The Otter

Isle of Mull, October 1st, 2010, and I was on a quest for otters. Two days before, I had joined a wildlife watching tour, and at the very end of this tour we had spotted an otter - far away, and just briefly, but the glimpse had been enough to ignite my eagerness to see another one. Our guide had told me that along this road on which I now walked, otters could often be seen in the neighbouring waters of Loch Scridain. He had explained that solitary otters generally parole the edges of this loch searching for a meal. When an otter catches a fish it will make its way to solid ground to consume its prey, and this was the best opportunity to see this incredibly elusive mammal.

As I walked along the loch side road, searching its waters that seemed to stretch on an on, the hours slipped by me, and I thought to myself, ‘Really - what are the chances of seeing another one?’

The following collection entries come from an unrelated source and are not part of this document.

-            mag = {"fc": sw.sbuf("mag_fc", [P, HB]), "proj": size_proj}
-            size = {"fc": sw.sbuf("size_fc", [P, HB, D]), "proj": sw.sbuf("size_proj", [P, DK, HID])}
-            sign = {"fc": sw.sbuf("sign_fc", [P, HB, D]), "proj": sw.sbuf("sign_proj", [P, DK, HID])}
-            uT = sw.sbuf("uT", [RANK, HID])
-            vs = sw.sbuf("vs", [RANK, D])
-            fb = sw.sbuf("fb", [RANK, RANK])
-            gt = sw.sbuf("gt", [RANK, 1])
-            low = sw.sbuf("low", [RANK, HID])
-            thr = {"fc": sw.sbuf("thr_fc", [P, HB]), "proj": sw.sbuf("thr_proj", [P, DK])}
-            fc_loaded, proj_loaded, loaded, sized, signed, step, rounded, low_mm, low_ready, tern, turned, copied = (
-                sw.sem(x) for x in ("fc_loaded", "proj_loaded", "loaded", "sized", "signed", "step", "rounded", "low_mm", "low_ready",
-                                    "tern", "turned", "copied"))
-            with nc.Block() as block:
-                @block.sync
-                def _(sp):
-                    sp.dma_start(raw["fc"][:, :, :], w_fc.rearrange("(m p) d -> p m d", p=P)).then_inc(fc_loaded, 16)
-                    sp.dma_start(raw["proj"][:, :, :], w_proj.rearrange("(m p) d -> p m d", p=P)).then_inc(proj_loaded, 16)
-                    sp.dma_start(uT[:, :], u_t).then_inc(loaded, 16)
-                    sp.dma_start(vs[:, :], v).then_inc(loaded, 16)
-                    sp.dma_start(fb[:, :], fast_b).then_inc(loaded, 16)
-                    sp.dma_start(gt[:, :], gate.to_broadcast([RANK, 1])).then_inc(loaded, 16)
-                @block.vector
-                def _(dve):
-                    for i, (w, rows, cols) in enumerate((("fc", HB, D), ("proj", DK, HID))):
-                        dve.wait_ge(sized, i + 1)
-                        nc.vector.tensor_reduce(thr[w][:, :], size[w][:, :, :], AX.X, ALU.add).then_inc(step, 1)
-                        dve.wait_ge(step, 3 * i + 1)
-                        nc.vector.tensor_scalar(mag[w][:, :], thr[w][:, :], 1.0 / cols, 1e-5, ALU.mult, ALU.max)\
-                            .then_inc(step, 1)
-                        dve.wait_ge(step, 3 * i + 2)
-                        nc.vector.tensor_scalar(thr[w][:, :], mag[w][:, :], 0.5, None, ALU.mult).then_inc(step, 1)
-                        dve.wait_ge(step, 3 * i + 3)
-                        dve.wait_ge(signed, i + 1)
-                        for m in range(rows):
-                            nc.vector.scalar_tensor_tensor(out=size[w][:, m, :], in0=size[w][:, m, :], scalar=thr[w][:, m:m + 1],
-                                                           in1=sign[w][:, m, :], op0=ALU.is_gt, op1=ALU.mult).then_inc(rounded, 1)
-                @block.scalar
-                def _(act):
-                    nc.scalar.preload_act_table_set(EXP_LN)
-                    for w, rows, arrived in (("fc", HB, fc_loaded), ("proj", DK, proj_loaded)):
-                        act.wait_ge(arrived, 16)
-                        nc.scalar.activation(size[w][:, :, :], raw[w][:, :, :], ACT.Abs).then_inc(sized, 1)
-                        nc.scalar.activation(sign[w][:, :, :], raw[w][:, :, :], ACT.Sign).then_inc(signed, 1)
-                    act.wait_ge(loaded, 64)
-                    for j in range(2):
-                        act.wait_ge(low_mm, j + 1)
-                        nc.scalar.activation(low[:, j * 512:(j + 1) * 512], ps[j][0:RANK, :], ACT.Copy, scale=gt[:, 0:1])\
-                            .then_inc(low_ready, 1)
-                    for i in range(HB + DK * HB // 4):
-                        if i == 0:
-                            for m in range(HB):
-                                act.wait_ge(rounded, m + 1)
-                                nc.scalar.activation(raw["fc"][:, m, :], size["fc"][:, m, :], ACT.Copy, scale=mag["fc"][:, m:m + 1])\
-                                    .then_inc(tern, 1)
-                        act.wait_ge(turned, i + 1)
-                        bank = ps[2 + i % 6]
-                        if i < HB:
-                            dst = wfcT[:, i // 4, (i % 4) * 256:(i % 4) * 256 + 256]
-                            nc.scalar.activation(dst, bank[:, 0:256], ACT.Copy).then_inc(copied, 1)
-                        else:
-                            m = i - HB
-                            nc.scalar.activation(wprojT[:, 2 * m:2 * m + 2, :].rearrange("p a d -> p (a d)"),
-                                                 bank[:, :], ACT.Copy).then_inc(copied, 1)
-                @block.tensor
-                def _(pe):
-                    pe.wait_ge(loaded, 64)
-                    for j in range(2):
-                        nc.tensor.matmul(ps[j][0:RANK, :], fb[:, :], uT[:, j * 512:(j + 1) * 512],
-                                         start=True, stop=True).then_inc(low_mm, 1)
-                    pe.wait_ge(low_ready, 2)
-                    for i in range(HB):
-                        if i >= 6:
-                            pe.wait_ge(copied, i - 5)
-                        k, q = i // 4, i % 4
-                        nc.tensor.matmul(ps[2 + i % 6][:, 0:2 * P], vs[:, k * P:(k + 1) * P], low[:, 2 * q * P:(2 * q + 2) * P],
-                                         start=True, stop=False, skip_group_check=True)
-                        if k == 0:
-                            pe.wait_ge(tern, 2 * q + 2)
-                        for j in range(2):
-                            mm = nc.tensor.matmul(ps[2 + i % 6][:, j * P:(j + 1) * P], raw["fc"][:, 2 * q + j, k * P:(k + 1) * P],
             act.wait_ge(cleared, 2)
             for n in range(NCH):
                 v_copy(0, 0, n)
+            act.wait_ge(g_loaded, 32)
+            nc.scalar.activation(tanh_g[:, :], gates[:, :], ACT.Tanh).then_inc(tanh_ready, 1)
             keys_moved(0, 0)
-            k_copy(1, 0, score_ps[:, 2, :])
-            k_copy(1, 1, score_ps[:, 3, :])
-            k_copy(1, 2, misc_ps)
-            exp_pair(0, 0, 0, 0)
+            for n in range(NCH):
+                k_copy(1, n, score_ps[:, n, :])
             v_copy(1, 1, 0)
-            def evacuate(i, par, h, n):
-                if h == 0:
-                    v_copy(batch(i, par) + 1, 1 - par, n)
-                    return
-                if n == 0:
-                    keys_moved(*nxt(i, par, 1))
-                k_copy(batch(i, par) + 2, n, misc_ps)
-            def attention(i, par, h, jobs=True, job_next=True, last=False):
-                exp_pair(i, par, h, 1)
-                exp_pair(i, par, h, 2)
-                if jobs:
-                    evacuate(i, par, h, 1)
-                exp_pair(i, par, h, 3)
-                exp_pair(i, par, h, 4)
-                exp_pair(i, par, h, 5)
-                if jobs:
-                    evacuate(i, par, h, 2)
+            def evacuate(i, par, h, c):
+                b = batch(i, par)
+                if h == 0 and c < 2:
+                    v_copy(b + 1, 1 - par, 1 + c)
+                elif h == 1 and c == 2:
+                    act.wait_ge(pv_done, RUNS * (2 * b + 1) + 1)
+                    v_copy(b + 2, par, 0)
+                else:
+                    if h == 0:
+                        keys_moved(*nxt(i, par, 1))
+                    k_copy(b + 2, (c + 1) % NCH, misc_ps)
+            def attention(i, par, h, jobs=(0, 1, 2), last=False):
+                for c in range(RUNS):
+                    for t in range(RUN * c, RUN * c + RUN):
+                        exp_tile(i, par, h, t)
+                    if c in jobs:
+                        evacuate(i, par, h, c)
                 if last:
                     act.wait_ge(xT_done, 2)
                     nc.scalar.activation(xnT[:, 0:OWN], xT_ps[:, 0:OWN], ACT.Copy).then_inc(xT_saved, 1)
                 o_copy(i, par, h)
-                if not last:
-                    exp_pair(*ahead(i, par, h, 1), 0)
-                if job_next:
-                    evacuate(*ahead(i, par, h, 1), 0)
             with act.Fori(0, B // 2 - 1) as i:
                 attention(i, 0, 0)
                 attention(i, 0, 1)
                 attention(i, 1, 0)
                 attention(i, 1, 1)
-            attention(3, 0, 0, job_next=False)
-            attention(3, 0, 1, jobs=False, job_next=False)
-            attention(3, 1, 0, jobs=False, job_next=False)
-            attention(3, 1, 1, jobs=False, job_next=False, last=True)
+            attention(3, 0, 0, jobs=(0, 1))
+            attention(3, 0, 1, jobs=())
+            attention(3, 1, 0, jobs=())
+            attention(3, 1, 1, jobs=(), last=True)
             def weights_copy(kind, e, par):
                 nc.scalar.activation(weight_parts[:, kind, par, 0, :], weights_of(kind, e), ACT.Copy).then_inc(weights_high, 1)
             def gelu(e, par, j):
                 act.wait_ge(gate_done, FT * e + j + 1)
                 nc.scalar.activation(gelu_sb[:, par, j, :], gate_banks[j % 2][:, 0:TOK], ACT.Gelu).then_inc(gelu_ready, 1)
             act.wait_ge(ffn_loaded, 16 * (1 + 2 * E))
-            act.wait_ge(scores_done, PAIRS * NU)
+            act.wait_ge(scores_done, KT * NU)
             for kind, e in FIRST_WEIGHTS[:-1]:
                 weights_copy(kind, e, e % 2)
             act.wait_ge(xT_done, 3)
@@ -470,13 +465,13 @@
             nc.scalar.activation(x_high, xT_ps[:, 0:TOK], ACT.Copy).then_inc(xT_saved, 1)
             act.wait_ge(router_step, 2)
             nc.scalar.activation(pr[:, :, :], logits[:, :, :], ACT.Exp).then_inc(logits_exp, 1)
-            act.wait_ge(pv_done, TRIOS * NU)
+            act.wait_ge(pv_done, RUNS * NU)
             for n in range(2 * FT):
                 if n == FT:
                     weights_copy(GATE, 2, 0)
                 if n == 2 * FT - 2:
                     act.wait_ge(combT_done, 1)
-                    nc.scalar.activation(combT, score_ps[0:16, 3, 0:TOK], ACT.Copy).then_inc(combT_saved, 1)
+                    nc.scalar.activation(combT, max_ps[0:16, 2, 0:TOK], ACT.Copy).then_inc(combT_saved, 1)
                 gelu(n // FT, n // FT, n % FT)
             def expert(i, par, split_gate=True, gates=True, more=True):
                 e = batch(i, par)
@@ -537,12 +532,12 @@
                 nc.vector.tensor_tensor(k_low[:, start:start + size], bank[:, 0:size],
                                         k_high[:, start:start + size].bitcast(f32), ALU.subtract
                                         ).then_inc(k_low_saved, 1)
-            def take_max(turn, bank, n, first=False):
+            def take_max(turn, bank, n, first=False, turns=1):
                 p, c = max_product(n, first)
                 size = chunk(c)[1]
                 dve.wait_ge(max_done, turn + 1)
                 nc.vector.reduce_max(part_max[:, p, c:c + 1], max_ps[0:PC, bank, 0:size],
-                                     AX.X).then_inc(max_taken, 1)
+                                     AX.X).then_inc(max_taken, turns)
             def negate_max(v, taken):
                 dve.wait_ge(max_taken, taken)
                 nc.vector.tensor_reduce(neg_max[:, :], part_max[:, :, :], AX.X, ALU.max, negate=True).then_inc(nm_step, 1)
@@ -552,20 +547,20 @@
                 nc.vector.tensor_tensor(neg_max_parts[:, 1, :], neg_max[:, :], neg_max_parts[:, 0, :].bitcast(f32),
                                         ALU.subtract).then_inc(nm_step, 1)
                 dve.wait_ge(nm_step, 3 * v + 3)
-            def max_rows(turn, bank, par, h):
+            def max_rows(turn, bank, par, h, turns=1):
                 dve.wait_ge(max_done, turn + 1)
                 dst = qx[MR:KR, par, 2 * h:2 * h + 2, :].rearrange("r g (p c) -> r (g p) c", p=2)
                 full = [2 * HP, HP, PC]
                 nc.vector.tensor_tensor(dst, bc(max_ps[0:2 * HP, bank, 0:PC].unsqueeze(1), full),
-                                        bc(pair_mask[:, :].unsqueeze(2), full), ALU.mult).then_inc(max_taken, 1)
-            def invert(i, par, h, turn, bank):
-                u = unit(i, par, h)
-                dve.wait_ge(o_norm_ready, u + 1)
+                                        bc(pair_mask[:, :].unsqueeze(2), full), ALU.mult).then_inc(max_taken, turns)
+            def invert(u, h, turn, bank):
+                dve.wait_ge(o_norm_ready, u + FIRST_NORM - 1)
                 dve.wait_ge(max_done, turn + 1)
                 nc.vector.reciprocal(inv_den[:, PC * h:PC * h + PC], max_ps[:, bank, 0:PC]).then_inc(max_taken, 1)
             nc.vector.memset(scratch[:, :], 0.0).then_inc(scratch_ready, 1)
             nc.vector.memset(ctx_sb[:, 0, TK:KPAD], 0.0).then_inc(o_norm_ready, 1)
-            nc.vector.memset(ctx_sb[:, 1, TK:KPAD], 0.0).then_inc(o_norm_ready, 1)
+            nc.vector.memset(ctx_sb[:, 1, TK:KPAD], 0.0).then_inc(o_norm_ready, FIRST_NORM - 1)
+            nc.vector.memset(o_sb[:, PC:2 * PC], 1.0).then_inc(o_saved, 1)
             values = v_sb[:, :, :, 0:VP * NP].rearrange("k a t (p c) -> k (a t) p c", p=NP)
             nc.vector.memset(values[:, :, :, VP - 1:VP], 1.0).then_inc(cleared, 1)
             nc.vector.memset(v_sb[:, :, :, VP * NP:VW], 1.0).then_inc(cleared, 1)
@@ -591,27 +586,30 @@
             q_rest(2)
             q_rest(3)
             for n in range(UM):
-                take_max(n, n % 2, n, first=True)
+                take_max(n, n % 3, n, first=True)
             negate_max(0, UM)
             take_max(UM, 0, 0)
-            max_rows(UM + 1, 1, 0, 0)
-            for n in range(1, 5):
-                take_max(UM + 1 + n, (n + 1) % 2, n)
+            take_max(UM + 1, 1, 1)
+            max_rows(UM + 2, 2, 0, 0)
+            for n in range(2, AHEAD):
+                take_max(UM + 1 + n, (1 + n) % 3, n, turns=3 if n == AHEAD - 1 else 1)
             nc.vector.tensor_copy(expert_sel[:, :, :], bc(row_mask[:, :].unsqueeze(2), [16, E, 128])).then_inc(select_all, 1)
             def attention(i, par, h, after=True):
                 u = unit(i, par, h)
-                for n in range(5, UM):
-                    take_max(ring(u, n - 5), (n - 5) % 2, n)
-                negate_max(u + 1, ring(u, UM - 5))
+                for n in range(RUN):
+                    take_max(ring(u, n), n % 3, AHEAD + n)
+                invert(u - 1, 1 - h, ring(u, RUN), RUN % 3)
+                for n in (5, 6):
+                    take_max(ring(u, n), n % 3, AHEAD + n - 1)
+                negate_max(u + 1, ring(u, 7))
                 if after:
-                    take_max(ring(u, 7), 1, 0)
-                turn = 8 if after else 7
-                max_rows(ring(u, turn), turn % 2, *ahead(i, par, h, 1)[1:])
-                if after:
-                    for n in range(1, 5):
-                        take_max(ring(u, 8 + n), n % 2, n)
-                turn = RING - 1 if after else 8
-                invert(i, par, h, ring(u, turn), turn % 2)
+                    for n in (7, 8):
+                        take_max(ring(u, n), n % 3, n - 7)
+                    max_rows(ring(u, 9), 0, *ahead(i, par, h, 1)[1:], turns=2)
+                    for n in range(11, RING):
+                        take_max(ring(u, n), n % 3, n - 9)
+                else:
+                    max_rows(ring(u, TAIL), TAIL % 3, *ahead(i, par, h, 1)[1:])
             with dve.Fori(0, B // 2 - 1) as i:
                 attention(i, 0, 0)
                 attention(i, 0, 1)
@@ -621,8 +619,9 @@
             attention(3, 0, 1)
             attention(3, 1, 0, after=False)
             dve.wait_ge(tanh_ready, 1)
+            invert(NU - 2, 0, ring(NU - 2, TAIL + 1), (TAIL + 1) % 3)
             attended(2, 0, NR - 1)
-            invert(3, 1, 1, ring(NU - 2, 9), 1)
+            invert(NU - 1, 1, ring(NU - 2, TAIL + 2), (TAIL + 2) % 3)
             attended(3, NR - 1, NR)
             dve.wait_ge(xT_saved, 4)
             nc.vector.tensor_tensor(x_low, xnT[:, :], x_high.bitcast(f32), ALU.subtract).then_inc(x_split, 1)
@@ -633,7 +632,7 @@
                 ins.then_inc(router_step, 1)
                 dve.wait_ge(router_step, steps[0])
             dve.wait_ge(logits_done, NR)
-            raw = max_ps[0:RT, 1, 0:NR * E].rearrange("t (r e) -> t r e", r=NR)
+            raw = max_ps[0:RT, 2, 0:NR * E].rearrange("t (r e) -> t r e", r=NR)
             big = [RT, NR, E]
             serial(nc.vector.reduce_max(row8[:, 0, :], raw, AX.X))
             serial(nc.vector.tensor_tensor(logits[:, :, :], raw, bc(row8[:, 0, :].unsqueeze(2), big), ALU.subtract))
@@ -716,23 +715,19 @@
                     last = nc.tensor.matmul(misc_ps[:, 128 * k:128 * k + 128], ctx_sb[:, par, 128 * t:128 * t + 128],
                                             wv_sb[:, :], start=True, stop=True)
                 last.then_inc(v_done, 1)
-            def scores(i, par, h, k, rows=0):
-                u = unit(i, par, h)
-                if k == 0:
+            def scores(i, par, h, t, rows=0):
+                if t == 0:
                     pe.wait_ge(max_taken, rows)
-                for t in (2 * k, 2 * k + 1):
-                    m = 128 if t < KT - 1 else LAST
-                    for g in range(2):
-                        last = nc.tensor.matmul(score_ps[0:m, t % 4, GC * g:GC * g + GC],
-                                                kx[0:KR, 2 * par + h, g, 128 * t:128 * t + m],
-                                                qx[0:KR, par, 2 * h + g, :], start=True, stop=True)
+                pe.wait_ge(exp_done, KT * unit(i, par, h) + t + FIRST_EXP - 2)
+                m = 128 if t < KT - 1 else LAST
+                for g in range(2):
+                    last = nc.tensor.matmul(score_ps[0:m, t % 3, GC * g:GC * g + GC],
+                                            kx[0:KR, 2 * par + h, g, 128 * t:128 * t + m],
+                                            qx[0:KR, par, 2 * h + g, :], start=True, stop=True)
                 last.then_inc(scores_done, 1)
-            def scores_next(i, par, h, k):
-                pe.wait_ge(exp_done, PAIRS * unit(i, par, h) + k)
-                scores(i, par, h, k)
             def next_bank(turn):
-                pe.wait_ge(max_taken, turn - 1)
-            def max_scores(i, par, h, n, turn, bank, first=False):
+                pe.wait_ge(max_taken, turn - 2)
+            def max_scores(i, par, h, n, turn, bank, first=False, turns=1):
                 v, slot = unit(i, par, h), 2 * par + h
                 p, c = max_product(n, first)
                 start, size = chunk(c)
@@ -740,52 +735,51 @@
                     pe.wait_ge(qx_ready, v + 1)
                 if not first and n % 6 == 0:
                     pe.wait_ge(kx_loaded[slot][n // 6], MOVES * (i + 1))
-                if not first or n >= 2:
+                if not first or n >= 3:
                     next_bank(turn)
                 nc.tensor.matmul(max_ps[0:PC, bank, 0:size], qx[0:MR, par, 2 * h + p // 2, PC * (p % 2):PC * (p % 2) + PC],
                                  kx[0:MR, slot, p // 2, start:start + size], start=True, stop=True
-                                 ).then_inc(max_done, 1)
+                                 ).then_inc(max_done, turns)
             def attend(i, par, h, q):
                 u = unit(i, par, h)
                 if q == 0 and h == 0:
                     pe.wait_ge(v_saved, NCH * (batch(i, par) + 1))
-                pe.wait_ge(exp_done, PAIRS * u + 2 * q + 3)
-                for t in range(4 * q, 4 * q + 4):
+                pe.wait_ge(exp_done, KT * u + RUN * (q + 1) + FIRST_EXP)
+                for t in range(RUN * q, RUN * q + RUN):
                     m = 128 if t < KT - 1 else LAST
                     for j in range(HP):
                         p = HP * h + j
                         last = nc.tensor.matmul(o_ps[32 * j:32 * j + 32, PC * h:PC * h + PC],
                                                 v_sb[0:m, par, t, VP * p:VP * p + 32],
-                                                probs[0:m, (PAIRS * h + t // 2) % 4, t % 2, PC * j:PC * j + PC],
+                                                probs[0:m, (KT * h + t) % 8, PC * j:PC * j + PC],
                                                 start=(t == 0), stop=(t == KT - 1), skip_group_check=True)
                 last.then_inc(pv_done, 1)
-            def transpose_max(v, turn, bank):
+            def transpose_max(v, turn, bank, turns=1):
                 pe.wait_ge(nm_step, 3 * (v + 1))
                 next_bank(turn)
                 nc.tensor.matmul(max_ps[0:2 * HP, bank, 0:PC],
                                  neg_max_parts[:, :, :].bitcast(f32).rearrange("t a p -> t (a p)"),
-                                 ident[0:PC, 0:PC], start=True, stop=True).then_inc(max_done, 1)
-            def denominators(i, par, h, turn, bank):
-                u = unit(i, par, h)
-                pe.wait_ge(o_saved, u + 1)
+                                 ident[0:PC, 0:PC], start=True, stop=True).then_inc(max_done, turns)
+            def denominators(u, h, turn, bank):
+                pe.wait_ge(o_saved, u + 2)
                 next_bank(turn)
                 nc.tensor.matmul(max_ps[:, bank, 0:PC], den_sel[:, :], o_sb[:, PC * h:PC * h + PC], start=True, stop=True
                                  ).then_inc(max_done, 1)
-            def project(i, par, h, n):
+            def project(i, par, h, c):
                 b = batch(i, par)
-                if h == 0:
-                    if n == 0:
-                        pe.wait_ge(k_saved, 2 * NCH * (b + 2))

All at once, three hours into my search, a swirl in the water about forty feet from the loch’s edge; another swirl and then a head streaming along the surface; then nothing but watery rings as an otter disappeared. It was heading along the edge of the loch in the same direction as I. I ran up ahead along the road side, about 100 meters and then made my way off the road onto the pebbled, rocky shores of Scridain. I quickly flattened myself out on my stomach about 10 feet from where the loch lapped onto the shore. And there I waited. Would the otter keep moving up shore? Would it pass before me, under water and undetected? Would it spot me hugging the shore and laugh to itself and disappear to not be seen again?

I waited, flat as I could against the pebbles, chin on hands, back aching, rocks digging into my stomach, and my eager heart began to beat faster in anticipation, in the hope for another but closer glimpse of an otter.

Suddenly, off to my left, the otter appeared. It was forty feet off the shore line, and still far away from where I lay, its head moving back and forth on the water’s surface, diving under, remerging a couple of seconds later. It continued to make its way north until it was almost opposite me. At once, the otter dove under and when it emerged, not 20 seconds later, it seemed to have caught something. In disbelief I watched as the otter turned from its journey north to head towards the shore – my shore, the shore on which I lay. My heart erupted as it got closer and closer and I kept thinking, ‘It will spot me. It will spot me and dive under and find another place to eat its fish.’ But on it came, and the distance between us diminished. Thirty feet, twenty feet, until, fifteen feet from me it began to feel the seaweed beneath its feet as it crawled, so slender and shiny, to the lake’s edge, to stop not 10 feet in front of me, to consume its catch.

I was sure my heart would give me away as it banged into the pebbles. So close! Pitch black eyes, long white whiskers protruding from dimpled skin around a fat little black nose. It dropped the flopping fish on to the sea weed covered pebbles, and paused briefly to look at me, looking straight into my eyes and I thought, ‘Now he will dash off. He will see me as not belonging on the shore, he will hear my pounding heart,’ but all at once his front feet emerged from seaweed to hold the fish steady as sharp teeth ripped off chunks of flesh. Otter feet! Otter feet not ten feet from me, webbed and muscled and huge! Minutes ticked by and the fish began to disappear, bones and flesh, as the otter continued to crunch away, ‘Crunch, crunch, crunch,’ in my ears.

When he had finished his meal, he sniffed about around him and rubbed his whiskers in the sea weed and on the pebbles and then slowly he turned without so much of a glance in my direction and he slithered off the shore to disappear once again into the crystal clear waters of Loch Scridain. And I remained on the shore, my head resting on my arms, my heart slowing and my brain swirling in gratitude and disbelief.